1 Legislative facts are those which inform policymaking decisions, as opposed to adjudicative facts which are facts distinctive to a particular case. Robert E. Keeton, Judging
38-39 (1990); see also Utah R.Evid. 201 advisory committee's note. Stated another way, legislative facts are used to craft general rules of law, while adjudicative facts are used only to decide the particular case on trial and not for a more general purpose. Keeton, Judging, at 38-39. See generally Robert E. Keeton, Legislative Facts and Similar Things: Deciding DisputedPremise Facts, 73 Minn.L.Rev. 1 (1988).
It is legitimate for a court to consider legislative facts without being restricted in any way by the rules of evidence. Utah R.Evid. 201 advisory committee's note. The propriety of considering legislative facts in making policy decisions has been explained as follows:
 There is always a danger in the superficial sociological musings of lawyers and judges who must perforce be relatively ignorant of the realities underlying the diverse situations with which they must deal and which they must try to understand. Yet, whether we explore the economic, political or social settings to which the law must be applied explicitly, or suppress our assumptions by failing to take note of them, we cannot apply the law in a way that has any hope of making sense unless we attempt to visualize the actual world with which it interacts — and this effort requires judicial notice to educate the court.
 A court's power to resort to less well known and accepted sources of data to fill in the gaps of its knowledge for legislative and general evidential hypothesis purposes must be accepted because it is essential to the judicial process.
Bulova Watch Co. v.
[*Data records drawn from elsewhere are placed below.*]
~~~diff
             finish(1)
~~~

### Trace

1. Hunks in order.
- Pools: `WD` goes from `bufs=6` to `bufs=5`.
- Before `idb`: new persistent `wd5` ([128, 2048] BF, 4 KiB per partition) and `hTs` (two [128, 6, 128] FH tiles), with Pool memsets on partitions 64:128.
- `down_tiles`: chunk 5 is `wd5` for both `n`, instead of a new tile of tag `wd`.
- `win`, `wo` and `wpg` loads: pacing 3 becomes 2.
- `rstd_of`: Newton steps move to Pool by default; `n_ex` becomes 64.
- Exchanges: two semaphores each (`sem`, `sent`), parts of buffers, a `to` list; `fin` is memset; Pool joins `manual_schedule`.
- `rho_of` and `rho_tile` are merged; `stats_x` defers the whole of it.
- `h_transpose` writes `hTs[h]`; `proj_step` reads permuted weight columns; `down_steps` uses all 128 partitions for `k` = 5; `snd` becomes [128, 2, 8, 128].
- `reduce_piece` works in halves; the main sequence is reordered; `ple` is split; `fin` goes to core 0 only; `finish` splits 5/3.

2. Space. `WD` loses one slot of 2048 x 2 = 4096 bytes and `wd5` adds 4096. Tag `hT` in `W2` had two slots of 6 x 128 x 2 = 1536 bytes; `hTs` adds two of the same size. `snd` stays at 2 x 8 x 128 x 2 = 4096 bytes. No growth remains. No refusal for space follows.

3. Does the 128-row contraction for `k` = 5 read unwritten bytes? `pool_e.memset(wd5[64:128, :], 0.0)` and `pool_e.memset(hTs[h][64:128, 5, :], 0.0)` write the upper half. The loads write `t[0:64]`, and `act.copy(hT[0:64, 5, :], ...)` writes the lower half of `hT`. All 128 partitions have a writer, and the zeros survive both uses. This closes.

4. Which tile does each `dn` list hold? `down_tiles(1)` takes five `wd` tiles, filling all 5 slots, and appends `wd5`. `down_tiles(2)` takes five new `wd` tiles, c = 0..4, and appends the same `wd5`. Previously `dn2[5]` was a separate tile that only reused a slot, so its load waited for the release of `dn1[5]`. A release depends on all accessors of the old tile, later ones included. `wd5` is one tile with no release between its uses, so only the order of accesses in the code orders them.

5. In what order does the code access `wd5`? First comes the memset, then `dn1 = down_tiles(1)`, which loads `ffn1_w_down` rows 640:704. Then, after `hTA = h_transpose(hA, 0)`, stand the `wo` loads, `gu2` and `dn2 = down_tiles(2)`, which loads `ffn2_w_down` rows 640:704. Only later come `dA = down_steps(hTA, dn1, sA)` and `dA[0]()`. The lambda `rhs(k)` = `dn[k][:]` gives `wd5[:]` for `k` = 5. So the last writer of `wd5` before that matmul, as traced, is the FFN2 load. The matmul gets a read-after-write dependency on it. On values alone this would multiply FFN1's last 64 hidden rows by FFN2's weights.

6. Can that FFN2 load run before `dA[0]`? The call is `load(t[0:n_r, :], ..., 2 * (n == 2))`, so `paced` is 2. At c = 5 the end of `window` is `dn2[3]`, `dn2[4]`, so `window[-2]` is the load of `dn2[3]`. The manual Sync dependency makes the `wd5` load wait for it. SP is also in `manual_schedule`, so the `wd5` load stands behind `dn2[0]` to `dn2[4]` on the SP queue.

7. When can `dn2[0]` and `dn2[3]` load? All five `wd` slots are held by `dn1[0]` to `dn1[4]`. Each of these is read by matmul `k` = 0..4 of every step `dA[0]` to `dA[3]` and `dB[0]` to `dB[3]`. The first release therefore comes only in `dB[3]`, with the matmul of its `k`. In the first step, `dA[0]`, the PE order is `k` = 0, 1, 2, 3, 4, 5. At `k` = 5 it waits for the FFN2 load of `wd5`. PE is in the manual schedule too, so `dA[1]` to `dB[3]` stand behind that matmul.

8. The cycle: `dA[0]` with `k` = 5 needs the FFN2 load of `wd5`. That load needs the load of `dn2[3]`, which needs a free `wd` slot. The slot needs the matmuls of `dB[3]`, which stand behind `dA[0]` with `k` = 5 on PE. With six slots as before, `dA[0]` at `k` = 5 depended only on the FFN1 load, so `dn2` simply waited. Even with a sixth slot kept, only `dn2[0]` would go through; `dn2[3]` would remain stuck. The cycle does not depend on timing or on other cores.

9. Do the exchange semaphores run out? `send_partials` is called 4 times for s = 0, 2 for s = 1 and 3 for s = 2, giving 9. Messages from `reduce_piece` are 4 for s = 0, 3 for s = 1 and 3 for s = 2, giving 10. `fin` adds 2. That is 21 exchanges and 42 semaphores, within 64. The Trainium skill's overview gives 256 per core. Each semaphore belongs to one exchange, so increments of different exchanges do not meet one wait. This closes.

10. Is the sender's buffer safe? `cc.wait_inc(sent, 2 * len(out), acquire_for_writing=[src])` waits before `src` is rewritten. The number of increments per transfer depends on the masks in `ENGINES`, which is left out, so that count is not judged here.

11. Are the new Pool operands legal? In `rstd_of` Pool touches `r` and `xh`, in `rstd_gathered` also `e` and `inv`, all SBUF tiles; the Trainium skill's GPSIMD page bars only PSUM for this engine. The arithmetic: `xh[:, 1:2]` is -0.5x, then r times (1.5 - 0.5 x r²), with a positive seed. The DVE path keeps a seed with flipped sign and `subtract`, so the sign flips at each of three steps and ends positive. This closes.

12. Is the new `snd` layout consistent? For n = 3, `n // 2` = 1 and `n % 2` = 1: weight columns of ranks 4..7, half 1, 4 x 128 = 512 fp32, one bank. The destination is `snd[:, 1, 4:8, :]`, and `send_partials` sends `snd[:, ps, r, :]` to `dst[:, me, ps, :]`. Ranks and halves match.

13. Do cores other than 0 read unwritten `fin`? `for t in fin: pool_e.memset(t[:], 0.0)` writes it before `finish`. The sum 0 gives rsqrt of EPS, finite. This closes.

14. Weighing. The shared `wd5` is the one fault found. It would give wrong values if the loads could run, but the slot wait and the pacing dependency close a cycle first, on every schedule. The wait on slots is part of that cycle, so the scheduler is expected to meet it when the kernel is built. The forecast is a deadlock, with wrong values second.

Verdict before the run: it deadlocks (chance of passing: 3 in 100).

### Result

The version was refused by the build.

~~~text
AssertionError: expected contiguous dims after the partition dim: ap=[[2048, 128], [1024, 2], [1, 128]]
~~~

K. Hattori Co., 508 F. Supp. 1322, 1328
(E.D.N.Y. 1981).
2 Interestingly, the United States Department of Transportation has apparently recognized the chain of causation these studies evidence. It has enacted a regulation requiring certain vehicles to be equipped with a warning device which is activated whenever the key has been left in the ignition and the driver's door is opened. 49 C.F.R. § 571.114(S4.5) (1994). The stated purpose of this requirement is "to reduce the incidence of crashes resulting from unauthorized operation of a motor vehicle." Id. at § 571.114(S1).
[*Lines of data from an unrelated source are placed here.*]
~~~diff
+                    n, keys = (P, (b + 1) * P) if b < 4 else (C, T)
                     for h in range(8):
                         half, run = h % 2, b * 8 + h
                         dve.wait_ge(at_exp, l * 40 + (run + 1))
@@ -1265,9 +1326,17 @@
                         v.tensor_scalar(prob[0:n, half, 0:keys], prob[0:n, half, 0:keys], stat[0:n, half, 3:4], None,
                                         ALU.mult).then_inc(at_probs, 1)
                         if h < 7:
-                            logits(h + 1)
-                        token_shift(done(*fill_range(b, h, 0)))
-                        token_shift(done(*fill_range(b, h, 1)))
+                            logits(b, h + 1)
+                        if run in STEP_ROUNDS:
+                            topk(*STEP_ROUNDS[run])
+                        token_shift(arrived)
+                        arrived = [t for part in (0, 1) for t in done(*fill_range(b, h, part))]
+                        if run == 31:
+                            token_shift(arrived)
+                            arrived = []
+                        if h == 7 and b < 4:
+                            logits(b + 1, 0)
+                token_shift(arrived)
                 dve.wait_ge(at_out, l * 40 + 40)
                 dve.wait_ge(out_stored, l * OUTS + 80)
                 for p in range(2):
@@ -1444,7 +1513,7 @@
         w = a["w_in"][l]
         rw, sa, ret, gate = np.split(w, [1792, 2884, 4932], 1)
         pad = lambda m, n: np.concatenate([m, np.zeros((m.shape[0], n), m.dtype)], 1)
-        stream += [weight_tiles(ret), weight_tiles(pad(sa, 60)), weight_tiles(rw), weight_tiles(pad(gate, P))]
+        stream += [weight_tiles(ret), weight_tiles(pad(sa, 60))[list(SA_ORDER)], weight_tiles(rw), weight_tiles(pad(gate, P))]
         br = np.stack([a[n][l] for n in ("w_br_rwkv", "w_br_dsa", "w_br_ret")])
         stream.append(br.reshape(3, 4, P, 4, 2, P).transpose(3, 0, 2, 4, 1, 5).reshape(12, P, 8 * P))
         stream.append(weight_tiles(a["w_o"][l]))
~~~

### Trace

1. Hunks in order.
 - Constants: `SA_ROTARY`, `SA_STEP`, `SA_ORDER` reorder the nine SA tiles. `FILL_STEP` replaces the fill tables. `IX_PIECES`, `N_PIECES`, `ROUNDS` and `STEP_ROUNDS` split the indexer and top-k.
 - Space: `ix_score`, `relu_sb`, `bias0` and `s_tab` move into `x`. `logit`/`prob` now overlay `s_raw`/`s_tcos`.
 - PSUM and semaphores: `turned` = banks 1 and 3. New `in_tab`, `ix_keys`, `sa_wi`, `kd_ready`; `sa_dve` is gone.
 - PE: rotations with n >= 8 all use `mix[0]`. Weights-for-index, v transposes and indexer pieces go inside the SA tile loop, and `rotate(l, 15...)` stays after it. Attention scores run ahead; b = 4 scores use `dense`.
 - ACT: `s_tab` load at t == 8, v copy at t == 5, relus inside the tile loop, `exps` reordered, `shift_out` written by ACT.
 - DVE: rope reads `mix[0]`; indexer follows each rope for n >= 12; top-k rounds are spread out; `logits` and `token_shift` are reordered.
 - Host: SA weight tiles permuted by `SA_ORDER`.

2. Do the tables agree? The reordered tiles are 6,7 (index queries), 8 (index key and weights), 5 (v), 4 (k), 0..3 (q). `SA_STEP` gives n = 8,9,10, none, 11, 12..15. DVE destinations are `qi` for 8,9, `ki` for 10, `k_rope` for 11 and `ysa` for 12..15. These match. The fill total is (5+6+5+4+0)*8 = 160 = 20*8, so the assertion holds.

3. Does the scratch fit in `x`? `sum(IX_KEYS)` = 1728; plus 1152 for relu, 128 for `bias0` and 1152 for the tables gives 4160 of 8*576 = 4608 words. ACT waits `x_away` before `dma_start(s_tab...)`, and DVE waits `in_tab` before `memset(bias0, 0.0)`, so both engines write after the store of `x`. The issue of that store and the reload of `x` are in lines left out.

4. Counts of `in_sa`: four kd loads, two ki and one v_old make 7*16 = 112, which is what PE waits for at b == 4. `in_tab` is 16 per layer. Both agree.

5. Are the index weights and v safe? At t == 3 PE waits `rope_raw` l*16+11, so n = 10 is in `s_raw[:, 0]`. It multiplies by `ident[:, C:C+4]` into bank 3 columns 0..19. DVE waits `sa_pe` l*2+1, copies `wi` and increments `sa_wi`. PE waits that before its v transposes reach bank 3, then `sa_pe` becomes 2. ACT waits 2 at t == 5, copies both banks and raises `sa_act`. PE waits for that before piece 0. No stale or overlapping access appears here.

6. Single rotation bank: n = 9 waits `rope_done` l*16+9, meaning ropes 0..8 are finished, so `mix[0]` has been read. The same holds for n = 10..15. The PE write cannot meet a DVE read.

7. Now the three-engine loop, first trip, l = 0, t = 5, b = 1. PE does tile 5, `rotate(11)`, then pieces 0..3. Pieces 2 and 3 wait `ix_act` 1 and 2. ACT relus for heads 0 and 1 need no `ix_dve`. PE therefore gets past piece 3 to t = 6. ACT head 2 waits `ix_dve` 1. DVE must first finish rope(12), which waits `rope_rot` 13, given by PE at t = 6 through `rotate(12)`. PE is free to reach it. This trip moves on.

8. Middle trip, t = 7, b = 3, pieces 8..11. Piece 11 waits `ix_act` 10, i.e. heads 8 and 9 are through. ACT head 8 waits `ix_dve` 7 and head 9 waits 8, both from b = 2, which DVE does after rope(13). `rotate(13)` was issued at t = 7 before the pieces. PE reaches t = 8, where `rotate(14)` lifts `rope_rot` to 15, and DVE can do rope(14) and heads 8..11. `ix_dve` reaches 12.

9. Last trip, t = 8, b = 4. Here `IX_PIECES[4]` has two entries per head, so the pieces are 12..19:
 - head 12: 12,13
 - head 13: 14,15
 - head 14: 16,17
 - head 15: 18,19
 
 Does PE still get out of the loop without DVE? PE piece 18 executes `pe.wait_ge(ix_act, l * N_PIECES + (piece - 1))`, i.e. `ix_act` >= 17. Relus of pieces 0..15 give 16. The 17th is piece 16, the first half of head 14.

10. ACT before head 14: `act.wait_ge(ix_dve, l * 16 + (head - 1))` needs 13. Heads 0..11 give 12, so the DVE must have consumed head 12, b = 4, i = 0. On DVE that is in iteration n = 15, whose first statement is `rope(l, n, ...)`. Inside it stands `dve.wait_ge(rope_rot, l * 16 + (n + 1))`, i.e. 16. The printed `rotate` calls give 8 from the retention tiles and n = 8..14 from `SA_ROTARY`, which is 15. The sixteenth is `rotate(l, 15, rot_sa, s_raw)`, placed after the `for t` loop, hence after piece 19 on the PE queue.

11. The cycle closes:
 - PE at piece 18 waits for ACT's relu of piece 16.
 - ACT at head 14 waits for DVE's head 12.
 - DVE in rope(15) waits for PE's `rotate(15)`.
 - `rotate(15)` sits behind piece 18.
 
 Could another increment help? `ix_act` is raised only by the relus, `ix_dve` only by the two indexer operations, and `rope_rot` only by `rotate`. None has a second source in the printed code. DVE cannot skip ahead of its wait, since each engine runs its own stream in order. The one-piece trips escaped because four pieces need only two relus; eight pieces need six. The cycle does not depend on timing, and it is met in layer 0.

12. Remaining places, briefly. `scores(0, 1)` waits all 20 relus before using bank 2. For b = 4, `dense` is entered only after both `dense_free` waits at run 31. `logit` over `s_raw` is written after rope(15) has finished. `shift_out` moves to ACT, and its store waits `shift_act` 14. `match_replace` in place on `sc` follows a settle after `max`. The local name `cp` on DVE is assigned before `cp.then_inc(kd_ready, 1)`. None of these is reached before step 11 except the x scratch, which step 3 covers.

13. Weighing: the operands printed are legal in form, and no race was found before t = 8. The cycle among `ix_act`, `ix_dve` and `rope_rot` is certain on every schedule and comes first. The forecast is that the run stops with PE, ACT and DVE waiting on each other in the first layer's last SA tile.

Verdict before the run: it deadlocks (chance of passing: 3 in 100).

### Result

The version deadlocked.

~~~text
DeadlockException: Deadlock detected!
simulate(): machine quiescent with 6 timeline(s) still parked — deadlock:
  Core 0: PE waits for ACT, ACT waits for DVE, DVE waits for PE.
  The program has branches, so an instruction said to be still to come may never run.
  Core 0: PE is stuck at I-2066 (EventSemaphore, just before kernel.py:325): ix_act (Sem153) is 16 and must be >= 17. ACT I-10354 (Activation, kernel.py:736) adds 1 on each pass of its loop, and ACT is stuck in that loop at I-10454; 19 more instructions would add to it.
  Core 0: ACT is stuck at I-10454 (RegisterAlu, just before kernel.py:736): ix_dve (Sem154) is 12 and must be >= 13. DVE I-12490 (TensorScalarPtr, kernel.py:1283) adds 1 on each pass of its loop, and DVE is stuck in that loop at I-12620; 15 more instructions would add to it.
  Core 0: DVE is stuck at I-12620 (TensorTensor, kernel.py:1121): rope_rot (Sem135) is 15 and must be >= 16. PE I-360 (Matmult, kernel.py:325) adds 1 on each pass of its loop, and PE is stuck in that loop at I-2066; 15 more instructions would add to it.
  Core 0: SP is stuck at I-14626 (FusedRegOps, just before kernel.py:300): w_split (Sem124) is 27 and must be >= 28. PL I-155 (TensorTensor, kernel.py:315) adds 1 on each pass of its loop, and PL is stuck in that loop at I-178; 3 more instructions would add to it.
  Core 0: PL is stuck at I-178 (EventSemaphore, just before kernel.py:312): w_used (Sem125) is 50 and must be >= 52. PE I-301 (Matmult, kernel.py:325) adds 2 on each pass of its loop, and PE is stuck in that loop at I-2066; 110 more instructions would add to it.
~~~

3 I am not suggesting that these studies are so solid in their contradicting the factual assumptions underlying the traditional rule that its being discarded is inevitable. I have elsewhere noted the care with which courts should approach legislative facts. State v. Young, 853 P.2d 327, 412 (Utah 1993) (Zimmerman, J., concurring and dissenting). However, given the absence of contradictory studies, defendant's failure to even challenge the studies cited by plaintiffs, and the very restrictive nature of the traditional rule, I think the court is justified in relying on these studies in rejecting the traditional rule. Cf. Keeton, Judging at 42.